- PROBLEM -
For the entries below, the expected answer is the line with "bf16, for unmasked layers.", the line with "- GpSimd builds", and every line between them, exactly as written, and nothing more.

+++ TASK INPUTS +++

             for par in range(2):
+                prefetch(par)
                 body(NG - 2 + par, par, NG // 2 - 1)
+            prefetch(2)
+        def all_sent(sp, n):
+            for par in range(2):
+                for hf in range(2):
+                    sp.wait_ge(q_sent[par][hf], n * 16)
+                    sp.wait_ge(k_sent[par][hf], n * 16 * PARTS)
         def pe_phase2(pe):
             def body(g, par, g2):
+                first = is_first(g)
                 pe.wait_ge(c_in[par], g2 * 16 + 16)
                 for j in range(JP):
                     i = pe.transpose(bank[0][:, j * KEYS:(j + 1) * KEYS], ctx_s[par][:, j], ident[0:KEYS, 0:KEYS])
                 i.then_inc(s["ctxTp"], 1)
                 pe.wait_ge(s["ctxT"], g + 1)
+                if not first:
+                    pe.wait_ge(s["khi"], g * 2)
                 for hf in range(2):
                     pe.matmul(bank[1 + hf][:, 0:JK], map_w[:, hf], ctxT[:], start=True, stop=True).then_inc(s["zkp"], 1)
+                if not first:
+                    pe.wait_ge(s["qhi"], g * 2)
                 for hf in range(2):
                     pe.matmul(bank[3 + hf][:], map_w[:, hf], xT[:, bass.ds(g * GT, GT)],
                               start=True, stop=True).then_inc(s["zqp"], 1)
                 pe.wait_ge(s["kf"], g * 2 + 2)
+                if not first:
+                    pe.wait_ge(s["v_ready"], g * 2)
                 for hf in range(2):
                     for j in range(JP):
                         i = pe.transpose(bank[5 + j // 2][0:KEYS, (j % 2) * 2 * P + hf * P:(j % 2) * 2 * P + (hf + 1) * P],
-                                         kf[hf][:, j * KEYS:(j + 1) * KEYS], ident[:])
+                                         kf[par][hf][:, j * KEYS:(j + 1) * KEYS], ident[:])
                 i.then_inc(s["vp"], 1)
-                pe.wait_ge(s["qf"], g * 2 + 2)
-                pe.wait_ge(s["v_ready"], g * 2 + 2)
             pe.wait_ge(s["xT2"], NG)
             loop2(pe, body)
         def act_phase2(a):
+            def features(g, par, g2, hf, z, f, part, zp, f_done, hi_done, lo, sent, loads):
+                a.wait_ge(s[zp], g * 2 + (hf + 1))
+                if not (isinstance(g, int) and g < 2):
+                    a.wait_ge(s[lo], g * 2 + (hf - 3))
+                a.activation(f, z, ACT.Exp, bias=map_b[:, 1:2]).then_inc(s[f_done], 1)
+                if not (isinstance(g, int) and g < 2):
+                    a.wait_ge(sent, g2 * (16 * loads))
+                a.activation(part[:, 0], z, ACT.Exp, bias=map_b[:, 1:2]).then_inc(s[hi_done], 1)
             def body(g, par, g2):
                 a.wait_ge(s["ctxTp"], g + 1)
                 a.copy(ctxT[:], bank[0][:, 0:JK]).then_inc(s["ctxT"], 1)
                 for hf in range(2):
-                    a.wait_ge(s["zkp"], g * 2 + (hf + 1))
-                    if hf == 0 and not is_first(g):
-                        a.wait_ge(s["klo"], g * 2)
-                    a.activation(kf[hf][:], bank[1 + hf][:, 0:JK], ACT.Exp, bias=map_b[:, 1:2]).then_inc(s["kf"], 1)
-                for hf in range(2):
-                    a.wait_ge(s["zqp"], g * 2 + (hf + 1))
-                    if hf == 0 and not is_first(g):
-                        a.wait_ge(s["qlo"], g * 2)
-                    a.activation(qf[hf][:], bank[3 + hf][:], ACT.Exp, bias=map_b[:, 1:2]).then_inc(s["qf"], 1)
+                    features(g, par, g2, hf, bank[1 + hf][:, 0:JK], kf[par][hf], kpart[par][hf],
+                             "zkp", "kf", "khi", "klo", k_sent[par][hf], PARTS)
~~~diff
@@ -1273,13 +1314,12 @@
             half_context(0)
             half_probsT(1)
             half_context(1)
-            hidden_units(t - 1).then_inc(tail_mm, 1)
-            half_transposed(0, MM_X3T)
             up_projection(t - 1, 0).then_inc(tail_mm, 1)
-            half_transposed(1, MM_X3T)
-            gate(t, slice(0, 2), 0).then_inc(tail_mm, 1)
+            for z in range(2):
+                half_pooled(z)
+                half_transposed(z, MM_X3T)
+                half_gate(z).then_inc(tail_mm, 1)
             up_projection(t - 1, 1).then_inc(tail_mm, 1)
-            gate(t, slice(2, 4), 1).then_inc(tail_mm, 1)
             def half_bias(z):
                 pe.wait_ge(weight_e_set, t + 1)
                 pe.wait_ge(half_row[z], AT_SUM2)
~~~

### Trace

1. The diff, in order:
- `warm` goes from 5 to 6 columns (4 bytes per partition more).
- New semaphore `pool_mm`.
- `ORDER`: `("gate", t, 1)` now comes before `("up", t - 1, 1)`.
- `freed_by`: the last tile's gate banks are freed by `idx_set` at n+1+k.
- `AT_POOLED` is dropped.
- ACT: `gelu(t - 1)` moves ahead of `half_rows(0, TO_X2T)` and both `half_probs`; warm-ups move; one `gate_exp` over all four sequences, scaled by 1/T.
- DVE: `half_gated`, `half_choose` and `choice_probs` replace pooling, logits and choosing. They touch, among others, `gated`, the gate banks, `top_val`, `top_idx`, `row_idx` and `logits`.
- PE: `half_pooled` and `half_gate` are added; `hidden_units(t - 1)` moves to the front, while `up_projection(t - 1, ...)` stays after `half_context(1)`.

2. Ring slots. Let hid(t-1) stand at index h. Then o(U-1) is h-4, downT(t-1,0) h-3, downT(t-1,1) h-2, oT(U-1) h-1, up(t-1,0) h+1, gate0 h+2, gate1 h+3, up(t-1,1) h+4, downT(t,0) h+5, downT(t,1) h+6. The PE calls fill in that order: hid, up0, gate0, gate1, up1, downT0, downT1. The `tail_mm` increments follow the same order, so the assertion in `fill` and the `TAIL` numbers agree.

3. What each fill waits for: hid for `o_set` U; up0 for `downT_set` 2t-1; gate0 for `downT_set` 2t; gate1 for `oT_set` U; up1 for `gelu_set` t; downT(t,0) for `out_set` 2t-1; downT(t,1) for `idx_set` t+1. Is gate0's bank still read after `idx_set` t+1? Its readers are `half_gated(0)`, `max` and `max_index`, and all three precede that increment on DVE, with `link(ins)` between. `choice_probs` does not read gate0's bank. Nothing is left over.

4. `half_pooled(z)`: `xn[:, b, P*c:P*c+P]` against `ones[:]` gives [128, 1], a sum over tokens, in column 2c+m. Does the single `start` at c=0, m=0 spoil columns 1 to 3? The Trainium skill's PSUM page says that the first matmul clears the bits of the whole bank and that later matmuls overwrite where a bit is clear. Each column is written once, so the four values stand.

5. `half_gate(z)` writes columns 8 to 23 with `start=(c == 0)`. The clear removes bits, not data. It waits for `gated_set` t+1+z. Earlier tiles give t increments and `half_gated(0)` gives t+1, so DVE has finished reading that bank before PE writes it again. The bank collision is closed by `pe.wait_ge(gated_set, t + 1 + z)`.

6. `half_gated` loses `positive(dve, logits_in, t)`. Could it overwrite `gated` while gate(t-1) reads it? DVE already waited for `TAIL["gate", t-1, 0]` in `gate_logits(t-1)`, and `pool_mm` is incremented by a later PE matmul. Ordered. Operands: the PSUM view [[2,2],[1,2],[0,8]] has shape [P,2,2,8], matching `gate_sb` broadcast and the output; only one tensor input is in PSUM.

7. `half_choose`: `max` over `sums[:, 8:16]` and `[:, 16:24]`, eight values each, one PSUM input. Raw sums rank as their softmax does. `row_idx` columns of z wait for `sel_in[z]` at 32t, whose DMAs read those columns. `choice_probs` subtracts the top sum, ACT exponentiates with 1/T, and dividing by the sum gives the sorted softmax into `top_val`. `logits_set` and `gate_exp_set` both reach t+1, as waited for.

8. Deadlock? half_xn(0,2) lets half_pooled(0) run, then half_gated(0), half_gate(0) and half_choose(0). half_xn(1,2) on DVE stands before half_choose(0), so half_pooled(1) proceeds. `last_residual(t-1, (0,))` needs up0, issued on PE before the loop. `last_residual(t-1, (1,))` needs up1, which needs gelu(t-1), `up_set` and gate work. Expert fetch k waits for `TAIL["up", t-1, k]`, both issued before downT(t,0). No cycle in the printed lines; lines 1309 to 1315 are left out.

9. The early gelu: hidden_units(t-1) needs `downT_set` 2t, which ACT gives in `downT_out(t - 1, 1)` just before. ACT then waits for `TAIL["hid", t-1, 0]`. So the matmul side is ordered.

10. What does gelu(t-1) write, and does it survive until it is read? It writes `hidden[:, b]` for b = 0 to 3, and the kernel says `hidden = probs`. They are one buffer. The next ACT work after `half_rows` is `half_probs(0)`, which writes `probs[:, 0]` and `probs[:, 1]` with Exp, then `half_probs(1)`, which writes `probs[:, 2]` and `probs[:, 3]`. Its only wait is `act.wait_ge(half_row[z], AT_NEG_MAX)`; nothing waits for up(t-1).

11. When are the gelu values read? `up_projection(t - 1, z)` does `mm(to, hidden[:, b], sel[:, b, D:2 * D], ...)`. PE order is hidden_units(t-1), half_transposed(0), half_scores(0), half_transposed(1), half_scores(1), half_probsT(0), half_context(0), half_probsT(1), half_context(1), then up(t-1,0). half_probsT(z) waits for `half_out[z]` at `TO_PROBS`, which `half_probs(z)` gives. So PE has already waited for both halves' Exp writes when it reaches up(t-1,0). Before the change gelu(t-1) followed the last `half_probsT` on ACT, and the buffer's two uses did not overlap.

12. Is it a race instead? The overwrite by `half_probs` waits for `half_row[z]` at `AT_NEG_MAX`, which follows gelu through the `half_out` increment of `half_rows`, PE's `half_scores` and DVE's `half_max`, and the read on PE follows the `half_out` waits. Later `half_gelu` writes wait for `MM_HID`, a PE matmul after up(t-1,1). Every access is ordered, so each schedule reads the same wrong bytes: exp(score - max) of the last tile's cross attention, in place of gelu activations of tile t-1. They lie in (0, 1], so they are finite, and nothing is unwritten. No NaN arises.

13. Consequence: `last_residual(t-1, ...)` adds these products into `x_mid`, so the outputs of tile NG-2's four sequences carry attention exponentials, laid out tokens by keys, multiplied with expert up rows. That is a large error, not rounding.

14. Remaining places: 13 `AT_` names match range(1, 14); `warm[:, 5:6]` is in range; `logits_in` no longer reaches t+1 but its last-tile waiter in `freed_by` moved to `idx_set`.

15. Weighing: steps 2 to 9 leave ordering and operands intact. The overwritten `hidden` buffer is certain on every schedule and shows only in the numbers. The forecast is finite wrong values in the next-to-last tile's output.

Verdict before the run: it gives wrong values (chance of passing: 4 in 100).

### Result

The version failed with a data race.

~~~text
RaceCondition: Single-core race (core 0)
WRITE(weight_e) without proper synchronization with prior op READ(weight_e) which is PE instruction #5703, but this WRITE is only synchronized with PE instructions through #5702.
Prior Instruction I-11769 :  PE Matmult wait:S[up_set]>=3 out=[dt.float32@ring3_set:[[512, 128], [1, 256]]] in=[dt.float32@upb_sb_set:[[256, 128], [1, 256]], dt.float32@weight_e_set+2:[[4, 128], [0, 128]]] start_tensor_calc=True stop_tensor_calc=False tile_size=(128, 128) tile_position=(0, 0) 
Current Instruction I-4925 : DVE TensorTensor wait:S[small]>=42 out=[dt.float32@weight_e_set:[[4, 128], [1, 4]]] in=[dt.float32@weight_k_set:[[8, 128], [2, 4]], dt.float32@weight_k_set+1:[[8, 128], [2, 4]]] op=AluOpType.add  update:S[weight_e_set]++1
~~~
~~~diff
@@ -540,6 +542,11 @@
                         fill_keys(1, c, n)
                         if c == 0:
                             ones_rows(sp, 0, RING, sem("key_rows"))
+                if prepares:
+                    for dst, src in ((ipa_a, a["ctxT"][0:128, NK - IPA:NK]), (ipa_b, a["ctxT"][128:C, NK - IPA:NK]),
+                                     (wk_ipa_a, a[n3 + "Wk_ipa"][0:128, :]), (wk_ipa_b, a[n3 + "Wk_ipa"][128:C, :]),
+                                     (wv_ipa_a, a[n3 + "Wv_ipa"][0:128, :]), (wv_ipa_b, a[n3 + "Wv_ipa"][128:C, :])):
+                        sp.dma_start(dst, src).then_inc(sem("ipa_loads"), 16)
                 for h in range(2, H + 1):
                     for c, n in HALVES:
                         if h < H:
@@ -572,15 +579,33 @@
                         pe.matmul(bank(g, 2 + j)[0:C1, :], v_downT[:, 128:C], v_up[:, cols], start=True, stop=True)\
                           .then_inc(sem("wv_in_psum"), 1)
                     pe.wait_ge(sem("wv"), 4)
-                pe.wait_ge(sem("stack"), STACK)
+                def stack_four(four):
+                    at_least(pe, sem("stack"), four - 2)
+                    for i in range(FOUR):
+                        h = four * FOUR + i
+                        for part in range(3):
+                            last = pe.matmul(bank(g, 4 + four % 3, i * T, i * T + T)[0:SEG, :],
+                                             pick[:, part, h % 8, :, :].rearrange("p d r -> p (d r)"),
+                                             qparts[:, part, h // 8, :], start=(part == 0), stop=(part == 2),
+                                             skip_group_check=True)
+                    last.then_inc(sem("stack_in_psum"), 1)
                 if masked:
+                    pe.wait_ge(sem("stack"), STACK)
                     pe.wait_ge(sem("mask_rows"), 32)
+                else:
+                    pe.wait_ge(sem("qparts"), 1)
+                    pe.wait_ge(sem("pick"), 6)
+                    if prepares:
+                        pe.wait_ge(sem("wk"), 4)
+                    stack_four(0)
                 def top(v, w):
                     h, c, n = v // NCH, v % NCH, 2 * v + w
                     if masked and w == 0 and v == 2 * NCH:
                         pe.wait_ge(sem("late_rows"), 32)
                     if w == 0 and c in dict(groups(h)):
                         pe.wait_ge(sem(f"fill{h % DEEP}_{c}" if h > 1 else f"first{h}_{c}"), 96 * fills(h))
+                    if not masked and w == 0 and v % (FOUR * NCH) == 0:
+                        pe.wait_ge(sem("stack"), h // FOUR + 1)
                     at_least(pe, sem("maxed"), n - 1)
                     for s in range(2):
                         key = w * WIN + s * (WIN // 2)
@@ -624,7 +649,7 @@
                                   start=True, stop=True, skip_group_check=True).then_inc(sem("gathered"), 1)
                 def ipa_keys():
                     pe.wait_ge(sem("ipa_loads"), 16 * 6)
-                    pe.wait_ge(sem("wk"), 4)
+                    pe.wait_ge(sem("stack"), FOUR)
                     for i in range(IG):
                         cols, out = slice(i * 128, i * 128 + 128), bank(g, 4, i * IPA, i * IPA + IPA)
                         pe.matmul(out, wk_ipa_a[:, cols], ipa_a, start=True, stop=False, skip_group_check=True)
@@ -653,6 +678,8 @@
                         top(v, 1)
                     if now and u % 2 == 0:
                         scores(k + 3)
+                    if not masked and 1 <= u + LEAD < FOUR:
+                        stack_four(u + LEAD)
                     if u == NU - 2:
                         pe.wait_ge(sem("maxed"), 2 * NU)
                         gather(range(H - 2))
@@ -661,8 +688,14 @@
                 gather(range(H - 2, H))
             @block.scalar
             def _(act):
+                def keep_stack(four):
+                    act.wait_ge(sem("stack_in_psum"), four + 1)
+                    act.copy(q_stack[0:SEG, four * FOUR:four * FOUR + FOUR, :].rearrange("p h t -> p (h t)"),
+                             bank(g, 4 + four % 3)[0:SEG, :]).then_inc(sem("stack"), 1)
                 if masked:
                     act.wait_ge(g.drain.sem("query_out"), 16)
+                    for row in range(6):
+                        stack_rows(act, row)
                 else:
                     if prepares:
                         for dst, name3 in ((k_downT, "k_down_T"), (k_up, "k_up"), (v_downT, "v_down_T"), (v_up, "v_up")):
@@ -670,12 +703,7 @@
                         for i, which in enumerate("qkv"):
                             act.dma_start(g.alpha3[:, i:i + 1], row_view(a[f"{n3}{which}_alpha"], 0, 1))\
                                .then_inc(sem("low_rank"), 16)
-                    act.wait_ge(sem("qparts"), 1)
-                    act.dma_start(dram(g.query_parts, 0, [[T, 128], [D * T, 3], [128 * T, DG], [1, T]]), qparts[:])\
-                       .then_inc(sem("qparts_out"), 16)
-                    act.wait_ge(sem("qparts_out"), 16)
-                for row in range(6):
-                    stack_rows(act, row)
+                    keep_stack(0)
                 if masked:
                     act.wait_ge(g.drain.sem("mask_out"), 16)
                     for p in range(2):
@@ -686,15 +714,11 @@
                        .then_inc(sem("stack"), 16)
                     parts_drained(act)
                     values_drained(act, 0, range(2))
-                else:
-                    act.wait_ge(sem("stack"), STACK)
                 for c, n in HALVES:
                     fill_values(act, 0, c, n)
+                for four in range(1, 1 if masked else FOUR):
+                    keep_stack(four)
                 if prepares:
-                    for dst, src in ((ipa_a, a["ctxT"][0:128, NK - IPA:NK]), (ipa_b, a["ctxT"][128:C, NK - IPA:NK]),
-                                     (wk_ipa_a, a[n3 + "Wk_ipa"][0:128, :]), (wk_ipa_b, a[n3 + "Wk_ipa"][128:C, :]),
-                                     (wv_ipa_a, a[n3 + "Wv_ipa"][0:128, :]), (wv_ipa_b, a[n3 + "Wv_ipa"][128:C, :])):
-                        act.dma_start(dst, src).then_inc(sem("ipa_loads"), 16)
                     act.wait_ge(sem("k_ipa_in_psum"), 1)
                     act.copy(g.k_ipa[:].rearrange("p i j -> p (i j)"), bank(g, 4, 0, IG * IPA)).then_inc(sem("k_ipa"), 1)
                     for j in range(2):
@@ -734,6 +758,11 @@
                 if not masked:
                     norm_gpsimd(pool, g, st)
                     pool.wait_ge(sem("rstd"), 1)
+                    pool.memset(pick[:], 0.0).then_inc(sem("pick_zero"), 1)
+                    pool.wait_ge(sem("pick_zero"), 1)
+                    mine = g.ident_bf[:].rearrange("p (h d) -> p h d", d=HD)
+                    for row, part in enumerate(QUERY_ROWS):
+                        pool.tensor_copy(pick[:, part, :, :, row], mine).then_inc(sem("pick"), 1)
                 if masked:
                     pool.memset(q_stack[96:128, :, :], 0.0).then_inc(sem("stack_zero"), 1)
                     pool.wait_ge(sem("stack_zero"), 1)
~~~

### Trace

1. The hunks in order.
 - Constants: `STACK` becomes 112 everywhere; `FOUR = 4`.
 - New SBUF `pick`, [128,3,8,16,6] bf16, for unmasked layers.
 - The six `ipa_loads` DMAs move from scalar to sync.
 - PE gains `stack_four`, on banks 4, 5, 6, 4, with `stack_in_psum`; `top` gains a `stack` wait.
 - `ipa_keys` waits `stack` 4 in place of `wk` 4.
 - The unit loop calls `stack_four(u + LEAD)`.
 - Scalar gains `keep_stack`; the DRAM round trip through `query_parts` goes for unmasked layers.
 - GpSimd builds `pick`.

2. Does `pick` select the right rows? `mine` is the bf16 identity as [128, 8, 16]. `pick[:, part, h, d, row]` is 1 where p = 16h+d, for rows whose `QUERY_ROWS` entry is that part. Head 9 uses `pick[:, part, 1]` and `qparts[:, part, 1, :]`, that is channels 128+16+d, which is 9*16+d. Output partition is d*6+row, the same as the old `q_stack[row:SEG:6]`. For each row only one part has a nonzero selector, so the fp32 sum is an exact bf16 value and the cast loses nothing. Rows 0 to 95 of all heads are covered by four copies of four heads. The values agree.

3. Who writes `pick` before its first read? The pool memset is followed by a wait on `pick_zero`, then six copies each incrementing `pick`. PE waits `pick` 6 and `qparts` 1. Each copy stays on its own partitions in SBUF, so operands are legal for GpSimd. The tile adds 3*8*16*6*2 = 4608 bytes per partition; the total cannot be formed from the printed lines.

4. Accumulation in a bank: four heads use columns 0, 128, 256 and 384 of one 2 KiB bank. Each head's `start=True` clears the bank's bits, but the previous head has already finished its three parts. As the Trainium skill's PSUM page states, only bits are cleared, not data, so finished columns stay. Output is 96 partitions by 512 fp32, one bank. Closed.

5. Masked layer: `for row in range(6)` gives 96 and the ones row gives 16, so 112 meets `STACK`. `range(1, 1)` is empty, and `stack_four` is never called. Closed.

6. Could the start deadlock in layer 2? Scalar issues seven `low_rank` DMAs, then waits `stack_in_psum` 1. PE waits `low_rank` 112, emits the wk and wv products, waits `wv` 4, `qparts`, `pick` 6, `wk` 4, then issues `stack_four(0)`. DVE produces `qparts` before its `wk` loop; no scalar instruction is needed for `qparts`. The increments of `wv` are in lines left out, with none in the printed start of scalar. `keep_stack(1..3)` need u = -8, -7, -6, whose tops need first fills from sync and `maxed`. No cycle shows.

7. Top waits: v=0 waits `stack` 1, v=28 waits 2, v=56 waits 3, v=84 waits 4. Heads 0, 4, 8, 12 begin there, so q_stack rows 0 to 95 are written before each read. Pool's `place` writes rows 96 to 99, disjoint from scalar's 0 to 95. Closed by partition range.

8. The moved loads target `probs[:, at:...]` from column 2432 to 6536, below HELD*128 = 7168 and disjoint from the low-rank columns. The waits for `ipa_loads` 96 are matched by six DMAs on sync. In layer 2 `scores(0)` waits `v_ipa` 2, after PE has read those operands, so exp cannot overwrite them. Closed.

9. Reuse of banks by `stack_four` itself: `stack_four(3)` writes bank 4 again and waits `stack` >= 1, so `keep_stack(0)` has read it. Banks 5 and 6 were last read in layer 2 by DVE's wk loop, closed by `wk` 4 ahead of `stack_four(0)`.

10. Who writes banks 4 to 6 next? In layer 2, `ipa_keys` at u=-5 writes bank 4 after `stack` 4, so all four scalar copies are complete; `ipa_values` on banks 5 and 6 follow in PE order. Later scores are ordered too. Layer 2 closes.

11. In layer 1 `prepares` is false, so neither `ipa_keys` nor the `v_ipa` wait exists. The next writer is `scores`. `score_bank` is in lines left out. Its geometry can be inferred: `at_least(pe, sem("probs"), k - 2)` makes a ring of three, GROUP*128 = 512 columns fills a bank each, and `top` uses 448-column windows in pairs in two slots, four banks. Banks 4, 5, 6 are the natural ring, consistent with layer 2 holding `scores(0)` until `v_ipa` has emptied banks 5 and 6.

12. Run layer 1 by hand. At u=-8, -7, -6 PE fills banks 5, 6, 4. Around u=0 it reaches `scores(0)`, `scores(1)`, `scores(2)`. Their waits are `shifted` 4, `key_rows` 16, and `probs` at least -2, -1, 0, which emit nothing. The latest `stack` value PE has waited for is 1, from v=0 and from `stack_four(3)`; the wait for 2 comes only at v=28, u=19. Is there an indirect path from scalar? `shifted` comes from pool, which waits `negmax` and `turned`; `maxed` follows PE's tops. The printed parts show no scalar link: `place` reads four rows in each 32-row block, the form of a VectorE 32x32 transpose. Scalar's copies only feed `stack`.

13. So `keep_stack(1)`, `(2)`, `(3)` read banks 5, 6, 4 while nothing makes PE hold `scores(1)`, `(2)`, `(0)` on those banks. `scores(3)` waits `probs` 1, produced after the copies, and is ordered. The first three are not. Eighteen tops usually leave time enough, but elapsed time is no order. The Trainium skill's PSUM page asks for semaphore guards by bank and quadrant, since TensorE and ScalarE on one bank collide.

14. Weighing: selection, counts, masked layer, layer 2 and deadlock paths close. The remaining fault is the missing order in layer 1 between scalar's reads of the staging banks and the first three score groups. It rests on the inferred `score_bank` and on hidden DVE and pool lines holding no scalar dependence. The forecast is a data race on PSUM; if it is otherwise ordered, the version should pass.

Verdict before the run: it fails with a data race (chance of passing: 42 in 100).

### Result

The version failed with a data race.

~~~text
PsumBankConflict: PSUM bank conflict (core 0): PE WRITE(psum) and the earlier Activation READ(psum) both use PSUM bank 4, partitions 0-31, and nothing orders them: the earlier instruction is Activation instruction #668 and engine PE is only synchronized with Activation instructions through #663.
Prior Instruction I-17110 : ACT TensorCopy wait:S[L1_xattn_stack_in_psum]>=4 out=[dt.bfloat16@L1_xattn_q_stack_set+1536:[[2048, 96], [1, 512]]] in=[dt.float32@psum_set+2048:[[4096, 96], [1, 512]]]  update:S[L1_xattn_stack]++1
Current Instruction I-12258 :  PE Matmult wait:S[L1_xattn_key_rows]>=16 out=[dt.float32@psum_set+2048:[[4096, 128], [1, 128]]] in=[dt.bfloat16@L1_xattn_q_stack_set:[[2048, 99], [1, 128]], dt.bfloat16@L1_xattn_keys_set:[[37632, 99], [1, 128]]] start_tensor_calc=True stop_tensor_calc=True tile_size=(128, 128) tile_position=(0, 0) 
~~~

+++

- COMPLETED EXERCISE -
 - New SBUF `pick`, [128,3,8,16,6] bf16, for unmasked layers.
 - The six `ipa_loads` DMAs move from scalar to sync.
 - PE gains `stack_four`, on banks 4, 5, 6, 4, with `stack_in_psum`; `top` gains a `stack` wait.
 - `ipa_keys` waits `stack` 4 in place of `wk` 4.
 - The unit loop calls `stack_four(u + LEAD)`.
 - Scalar gains `keep_stack`; the DRAM round trip through `query_parts` goes for unmasked layers.
 - GpSimd builds `pick`.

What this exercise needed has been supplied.